いわささんのプロデュースしたフランボワーズカラーのエプロン
※いわささんのエプロンWEB販売はこちら

自分の好きなものに敏感であるということの大切さ

-これからフードスタイリストや食に関わる仕事をしたいなと思う人へのアドバイスはありますか?

いわさ:自分の好きなものに敏感であるということかな、と思います。何がうれしくて、どういうときにリラックスするのかという、自分の観察ですかね。

人に押し付けるのではなくて、作り出すものでアウトプットする。人に合わせるのではなくて自分の軸を作る。何が自分を喜ばせるものなのか知れて初めて、自分にしか作れないものを作れるのかなと思います。

ときには周りと比べたり、焦ったり、こうしなきゃって思ってしまう瞬間も人によってはあるかもしれません。
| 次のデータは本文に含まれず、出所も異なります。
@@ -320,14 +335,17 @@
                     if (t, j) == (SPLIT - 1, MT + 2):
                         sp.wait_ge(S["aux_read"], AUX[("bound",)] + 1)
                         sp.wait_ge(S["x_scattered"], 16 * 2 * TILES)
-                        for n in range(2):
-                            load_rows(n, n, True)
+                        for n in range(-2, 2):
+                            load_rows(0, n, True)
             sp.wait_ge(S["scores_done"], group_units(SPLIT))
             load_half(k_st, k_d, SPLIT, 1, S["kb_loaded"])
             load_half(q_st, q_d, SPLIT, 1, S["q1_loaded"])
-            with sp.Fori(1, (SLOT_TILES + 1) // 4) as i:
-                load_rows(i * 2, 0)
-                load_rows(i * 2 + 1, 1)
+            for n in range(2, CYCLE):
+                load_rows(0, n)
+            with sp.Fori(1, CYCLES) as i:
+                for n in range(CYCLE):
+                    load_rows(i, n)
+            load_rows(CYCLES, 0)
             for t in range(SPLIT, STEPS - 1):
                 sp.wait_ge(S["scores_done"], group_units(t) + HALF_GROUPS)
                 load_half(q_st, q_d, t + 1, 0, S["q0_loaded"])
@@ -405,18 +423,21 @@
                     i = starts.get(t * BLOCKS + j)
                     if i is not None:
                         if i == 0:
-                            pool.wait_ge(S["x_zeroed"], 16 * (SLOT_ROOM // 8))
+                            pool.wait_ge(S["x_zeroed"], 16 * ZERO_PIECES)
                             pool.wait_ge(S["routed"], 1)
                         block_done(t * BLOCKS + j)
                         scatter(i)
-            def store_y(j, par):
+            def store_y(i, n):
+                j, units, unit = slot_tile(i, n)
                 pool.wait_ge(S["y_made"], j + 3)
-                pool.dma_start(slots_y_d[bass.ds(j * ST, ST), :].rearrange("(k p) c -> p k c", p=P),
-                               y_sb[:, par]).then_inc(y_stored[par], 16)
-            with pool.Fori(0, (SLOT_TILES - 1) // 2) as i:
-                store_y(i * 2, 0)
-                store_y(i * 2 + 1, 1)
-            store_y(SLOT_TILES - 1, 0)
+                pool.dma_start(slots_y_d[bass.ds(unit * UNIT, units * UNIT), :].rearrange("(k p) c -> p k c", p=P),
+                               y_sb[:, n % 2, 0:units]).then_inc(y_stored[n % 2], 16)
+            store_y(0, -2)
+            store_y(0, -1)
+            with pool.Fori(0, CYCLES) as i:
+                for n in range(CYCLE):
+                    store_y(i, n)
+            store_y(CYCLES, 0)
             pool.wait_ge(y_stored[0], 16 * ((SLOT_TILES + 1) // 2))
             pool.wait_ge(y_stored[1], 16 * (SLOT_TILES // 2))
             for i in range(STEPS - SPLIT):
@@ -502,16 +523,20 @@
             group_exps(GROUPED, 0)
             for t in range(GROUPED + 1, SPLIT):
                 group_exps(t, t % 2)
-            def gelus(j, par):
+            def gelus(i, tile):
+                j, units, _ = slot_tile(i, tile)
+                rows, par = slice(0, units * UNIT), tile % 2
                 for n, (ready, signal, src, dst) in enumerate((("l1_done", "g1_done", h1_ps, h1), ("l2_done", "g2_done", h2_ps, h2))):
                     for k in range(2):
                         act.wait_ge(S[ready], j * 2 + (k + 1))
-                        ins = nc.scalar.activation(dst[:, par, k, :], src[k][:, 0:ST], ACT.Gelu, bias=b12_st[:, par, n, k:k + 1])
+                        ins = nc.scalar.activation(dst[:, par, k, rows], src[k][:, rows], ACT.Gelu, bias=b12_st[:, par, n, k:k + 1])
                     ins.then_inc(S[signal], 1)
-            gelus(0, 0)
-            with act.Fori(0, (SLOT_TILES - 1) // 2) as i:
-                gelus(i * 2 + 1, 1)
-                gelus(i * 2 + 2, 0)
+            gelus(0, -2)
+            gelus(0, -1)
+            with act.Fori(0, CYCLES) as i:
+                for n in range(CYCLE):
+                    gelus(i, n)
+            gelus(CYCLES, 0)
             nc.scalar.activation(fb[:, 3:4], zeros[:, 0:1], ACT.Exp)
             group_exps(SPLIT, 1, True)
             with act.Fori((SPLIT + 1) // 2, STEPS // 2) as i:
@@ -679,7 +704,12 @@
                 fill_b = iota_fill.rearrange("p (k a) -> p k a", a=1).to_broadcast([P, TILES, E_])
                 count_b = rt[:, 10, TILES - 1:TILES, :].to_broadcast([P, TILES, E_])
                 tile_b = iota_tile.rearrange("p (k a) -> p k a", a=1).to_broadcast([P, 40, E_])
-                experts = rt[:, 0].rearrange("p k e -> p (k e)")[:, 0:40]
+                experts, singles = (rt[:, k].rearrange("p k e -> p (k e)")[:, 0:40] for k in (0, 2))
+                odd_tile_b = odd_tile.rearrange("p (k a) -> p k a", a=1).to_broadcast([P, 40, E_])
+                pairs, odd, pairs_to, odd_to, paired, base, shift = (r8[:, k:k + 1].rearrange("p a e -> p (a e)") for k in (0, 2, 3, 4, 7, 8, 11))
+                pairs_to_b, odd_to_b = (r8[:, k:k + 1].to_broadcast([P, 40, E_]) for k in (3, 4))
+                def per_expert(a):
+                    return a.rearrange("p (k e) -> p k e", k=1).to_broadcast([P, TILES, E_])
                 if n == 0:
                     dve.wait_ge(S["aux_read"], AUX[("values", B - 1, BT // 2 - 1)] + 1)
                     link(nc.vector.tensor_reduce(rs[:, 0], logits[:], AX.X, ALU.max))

だけど、まずは考えすぎず。自分の作り出すものに、共感してくれる方に欲していただけたら、それでいいかな、と思えるくらいに、自分の感覚を大切にしてほしいです。

私も昔はもっともっと自分のことを見れていなかったけれど、自分自身にフォーカスする時間をここ10年ほど無意識に増やしていった気がします。こんなふうに人に話せるようになったのはここ1.2年でパリと日本を行き来するようになってから、自分のことを俯瞰して考える時間が増えたというのも大きいと思います。
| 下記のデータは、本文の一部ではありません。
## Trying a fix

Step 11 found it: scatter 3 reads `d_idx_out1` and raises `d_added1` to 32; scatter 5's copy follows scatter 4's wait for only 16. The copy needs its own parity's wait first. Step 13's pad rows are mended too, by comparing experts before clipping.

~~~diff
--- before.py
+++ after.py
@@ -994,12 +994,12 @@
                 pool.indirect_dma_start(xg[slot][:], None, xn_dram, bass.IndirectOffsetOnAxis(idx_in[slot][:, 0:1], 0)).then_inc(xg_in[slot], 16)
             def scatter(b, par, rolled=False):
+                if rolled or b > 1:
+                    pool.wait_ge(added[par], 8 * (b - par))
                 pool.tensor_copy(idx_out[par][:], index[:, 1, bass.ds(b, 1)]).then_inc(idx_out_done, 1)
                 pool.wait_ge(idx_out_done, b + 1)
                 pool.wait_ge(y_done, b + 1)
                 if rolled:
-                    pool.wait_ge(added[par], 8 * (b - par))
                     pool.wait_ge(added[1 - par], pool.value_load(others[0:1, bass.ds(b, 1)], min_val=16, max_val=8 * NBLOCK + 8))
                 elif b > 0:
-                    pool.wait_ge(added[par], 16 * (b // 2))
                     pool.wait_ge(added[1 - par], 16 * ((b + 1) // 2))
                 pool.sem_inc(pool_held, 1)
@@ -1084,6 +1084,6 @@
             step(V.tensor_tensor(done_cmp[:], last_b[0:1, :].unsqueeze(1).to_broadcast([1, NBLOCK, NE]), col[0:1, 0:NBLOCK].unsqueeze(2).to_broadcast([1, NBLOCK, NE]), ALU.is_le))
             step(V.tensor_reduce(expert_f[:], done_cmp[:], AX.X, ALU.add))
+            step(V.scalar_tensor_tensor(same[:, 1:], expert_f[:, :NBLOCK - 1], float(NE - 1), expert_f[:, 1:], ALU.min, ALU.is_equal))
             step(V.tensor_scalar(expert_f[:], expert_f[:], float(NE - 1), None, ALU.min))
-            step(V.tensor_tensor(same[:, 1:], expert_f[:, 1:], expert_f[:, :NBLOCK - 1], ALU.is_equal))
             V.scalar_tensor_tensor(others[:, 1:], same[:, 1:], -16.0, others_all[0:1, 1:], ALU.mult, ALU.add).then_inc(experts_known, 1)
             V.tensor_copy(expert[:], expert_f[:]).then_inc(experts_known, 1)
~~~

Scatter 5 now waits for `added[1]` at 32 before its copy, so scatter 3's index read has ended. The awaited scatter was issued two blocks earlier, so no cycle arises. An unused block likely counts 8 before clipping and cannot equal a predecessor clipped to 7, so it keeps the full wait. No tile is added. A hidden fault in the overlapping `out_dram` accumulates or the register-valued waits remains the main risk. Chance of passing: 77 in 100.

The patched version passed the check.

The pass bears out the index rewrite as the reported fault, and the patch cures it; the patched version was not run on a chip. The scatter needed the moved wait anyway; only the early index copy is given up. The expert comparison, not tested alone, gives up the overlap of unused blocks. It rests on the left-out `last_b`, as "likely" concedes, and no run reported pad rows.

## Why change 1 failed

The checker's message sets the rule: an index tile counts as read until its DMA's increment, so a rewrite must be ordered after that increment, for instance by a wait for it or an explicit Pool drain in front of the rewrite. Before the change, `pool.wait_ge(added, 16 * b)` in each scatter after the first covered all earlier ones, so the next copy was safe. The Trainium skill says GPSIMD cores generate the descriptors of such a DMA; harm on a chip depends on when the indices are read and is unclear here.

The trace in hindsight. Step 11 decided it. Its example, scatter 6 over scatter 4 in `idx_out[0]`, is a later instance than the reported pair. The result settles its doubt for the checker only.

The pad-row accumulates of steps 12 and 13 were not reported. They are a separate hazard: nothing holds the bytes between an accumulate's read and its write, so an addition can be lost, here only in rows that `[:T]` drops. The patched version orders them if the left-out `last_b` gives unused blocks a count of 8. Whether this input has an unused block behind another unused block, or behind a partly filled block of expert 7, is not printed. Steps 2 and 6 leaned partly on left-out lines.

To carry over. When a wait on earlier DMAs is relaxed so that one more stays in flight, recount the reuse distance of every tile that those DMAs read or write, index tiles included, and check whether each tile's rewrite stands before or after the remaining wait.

悩むことも落ち込むことも、時にはもちろんあるけれど、その度に救ってくれる大切な友人たちも気づけば沢山まわりにいてくれて、本当に大切に思うし、感謝の気持ちをたくさん伝えるようにしています。

色々な考え方の人がいるので、自分の選択することに対して時には否定的な意見を受け止めることもあるかもしれません。だけど、自分のことを決めていくのは自分。経験をしないかぎりわからないことだって沢山あるはずなので、失敗や傷つく経験は豊かさや優しさの材料にいつか変わるかなと。『あなたがいい』と思ってくれる方との出会いを、見つけていってもらえたらと思います。

-色々なお話ありがとうございます!最後にこれからのいわささんのやりたいことなどありますか?

いわさ:自分の中のテーマのひとつに「女の子の味方」になるような発信をしたいなと思っています。たとえ得意でなくても好きな人に何か作ってあげたい、とかそういった純粋な気持ちに寄り添える存在になりたいです。

たとえば料理の盛りつけやケーキのデコレーションやラッピングだって、上手かどうかよりも自分なりにかわいくできた!って思えたら、それを自信にしてほしいし、嬉しいなかわいいな、楽しいなっておもえるかどうかを一番大事にしてほしいなと。

暮らしの彩りかただって難しい知識やお金がかかることではなく、ワインの空きボトルに花を一輪さすだけとかで部屋も気持ちも明るくなると思うんですよね。そのくらいちょっとしたことでご機嫌になれるような、女の子たちが真似しやすいような食や暮らしの提案ができていけるといいなと思います。